Segment Start: SUPPLIED RECORDS
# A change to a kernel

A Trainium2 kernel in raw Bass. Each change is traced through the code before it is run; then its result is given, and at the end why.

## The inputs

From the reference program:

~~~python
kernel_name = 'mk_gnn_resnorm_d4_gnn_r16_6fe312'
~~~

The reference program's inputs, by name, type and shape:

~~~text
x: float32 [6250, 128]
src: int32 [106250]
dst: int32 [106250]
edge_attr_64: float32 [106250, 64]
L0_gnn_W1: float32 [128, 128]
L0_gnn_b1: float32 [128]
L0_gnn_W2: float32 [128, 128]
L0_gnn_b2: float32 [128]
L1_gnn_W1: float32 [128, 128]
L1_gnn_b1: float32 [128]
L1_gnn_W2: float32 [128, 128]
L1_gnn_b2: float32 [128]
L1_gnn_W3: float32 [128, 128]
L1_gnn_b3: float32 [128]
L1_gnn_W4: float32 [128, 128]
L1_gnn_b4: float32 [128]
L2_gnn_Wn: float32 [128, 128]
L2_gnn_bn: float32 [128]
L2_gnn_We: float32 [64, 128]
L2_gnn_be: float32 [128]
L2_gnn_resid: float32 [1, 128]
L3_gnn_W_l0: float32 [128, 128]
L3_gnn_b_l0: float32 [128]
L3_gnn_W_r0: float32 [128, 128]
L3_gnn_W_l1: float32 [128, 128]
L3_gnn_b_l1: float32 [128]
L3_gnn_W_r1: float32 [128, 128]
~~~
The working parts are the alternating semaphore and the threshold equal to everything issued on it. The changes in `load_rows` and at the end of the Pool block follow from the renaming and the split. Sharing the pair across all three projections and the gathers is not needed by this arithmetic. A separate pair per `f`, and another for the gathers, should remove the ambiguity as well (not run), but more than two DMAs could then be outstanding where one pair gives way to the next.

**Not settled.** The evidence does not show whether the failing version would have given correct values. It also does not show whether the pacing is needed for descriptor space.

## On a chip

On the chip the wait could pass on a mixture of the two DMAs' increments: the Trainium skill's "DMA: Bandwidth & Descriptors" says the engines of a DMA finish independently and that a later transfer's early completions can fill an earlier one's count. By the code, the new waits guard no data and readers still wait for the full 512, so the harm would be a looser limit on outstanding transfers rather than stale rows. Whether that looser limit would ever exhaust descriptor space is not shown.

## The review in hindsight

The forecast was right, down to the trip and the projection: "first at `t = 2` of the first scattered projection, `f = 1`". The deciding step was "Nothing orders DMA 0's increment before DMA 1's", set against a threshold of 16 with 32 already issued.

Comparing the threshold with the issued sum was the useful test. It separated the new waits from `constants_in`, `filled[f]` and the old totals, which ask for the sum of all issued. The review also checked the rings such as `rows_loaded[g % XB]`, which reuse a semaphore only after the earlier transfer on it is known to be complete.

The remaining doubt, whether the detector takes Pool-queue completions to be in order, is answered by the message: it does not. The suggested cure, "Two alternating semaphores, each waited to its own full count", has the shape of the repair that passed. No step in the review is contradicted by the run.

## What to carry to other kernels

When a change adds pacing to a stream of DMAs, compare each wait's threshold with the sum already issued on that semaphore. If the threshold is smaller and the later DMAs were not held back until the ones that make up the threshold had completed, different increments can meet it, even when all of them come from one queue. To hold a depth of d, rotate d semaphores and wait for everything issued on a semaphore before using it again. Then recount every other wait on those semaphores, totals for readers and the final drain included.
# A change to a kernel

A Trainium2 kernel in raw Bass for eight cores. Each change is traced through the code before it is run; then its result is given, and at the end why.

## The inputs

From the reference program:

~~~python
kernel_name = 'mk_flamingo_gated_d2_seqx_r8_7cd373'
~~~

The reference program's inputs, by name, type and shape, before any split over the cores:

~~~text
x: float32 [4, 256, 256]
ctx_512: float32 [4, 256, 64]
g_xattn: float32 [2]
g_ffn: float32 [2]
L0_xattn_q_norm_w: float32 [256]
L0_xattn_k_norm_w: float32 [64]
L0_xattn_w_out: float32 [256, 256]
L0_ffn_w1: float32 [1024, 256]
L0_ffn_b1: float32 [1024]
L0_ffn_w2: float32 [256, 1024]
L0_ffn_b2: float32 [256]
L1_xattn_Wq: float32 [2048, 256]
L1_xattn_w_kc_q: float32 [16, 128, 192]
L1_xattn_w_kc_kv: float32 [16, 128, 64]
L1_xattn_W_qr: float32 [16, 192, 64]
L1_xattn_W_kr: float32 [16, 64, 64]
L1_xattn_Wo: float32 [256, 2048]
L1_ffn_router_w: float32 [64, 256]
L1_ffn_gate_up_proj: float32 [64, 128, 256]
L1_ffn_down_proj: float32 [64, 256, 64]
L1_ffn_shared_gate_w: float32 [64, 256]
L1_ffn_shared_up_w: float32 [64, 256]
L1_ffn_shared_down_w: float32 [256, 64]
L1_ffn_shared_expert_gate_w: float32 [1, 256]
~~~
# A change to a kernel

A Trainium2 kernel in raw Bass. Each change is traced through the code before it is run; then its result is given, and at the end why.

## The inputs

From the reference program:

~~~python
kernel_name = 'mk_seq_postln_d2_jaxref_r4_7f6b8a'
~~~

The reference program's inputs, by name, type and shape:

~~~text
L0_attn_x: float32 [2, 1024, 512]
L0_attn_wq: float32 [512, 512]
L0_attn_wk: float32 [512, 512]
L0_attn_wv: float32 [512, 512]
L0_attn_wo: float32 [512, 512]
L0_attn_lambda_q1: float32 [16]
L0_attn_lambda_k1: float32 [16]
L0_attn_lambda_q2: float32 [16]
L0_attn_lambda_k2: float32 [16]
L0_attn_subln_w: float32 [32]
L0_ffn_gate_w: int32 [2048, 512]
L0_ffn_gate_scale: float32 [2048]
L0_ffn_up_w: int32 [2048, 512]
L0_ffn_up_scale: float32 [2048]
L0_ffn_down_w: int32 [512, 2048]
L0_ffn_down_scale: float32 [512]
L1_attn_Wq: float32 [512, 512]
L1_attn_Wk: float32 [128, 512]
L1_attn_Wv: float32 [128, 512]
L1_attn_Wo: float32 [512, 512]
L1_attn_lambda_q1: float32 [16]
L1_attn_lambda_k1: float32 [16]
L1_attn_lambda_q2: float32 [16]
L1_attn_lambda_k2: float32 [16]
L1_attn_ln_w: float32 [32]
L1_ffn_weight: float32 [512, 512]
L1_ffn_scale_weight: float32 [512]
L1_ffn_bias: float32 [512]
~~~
Segment End: SUPPLIED RECORDS
Segment Start: SUPPLIED RECORDS
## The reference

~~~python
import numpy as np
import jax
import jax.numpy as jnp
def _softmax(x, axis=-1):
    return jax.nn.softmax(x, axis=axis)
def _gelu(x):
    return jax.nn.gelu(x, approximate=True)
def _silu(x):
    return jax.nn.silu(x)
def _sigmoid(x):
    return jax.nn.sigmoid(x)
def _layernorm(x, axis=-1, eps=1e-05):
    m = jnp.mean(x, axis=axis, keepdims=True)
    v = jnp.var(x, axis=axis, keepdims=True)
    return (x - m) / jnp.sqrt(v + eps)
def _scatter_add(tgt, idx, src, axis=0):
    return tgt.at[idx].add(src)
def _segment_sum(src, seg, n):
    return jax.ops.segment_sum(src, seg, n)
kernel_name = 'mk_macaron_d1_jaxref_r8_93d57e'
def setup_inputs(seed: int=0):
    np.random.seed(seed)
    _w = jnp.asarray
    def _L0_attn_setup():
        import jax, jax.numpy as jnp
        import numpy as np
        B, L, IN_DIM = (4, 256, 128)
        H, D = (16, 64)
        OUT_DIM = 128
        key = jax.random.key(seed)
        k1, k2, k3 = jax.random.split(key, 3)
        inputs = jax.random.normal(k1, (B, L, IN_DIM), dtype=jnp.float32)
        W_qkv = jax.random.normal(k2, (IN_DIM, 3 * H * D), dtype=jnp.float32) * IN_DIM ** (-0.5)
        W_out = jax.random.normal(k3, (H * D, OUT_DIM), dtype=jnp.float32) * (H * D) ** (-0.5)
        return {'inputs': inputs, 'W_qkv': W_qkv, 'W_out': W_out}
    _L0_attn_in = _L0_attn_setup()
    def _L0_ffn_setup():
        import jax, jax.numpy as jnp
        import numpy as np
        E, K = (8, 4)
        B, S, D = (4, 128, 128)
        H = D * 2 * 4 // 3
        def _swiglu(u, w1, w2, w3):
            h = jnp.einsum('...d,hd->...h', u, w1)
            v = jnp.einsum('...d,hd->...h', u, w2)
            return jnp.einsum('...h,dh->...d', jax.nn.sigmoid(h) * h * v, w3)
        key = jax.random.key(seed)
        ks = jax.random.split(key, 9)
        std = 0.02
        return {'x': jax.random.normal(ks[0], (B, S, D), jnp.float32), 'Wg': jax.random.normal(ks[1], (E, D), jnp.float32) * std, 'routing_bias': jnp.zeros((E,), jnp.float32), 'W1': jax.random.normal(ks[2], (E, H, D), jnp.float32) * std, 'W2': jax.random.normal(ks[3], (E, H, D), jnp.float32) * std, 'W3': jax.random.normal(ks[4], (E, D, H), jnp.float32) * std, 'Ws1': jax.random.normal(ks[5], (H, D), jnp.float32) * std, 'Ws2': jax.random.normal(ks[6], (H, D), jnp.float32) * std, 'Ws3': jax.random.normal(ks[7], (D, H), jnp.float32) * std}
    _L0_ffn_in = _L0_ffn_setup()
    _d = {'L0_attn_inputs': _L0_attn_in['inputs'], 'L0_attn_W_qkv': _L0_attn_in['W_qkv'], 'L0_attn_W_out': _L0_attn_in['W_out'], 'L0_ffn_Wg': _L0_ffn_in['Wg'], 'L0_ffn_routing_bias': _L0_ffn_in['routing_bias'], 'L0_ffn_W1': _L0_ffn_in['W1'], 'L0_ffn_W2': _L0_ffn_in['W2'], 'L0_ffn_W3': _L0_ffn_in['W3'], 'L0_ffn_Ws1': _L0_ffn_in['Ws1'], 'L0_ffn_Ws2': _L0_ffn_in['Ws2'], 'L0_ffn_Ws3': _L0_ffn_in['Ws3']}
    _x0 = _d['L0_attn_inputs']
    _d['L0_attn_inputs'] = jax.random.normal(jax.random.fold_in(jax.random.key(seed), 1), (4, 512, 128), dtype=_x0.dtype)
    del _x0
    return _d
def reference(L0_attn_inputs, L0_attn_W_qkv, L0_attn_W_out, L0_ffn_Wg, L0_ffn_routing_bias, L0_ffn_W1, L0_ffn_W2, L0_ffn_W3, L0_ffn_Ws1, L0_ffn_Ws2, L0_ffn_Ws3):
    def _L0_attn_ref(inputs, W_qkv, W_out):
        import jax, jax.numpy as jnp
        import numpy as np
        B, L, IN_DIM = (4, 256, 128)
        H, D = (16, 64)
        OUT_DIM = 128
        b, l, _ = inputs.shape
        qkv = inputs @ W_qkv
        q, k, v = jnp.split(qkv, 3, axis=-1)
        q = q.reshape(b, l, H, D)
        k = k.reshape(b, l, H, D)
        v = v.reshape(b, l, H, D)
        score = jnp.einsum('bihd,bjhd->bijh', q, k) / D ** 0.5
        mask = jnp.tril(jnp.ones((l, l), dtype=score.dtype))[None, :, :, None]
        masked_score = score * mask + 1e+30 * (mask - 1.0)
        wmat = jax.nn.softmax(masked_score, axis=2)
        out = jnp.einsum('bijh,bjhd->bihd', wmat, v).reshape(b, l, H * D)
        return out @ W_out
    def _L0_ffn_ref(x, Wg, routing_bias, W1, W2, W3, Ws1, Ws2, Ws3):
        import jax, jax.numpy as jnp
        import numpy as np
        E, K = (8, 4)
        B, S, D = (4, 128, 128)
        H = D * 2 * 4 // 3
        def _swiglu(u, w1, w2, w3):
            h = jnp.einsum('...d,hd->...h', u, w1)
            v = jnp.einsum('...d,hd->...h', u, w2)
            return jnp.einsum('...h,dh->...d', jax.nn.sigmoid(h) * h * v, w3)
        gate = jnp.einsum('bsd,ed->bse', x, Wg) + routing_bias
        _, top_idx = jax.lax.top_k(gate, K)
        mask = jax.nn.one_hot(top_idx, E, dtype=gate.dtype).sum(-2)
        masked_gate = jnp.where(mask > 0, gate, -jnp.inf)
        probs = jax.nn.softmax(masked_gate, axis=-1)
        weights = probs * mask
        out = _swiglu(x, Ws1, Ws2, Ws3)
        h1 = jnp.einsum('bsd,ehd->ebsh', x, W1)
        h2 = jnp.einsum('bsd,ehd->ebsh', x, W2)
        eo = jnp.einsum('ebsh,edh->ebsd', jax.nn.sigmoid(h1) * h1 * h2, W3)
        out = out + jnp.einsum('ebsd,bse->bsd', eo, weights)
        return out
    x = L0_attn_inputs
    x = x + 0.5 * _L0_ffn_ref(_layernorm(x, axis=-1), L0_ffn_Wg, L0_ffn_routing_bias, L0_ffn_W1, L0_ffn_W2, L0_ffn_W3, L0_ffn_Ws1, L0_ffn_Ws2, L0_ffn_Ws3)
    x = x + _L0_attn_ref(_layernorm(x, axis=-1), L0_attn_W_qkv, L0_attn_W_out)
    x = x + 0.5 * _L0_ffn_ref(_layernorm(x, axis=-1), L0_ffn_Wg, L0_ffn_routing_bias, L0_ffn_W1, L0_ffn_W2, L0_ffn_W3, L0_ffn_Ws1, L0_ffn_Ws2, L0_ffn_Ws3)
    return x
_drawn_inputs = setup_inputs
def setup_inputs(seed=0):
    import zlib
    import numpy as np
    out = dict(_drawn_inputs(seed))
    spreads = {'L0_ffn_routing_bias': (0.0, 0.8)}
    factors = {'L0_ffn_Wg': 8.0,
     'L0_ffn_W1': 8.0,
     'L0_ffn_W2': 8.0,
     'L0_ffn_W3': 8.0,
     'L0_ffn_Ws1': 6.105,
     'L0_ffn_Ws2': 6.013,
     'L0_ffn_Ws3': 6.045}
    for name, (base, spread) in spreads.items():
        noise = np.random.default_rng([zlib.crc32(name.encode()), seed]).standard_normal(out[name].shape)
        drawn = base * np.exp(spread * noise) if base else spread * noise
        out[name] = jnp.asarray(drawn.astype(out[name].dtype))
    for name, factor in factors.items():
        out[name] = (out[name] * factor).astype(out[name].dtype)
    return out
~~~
Segment End: SUPPLIED RECORDS
→ **ACTION ITEM**: Go through the material line by line. Show each line that contains the string "transfer".

→ **ANSWER TO THIS PROBLEM**:
On the chip the wait could pass on a mixture of the two DMAs' increments: the Trainium skill's "DMA: Bandwidth & Descriptors" says the engines of a DMA finish independently and that a later transfer's early completions can fill an earlier one's count. By the code, the new waits guard no data and readers still wait for the full 512, so the harm would be a looser limit on outstanding transfers rather than stale rows. Whether that looser limit would ever exhaust descriptor space is not shown.
Comparing the threshold with the issued sum was the useful test. It separated the new waits from `constants_in`, `filled[f]` and the old totals, which ask for the sum of all issued. The review also checked the rings such as `rows_loaded[g % XB]`, which reuse a semaphore only after the earlier transfer on it is known to be complete.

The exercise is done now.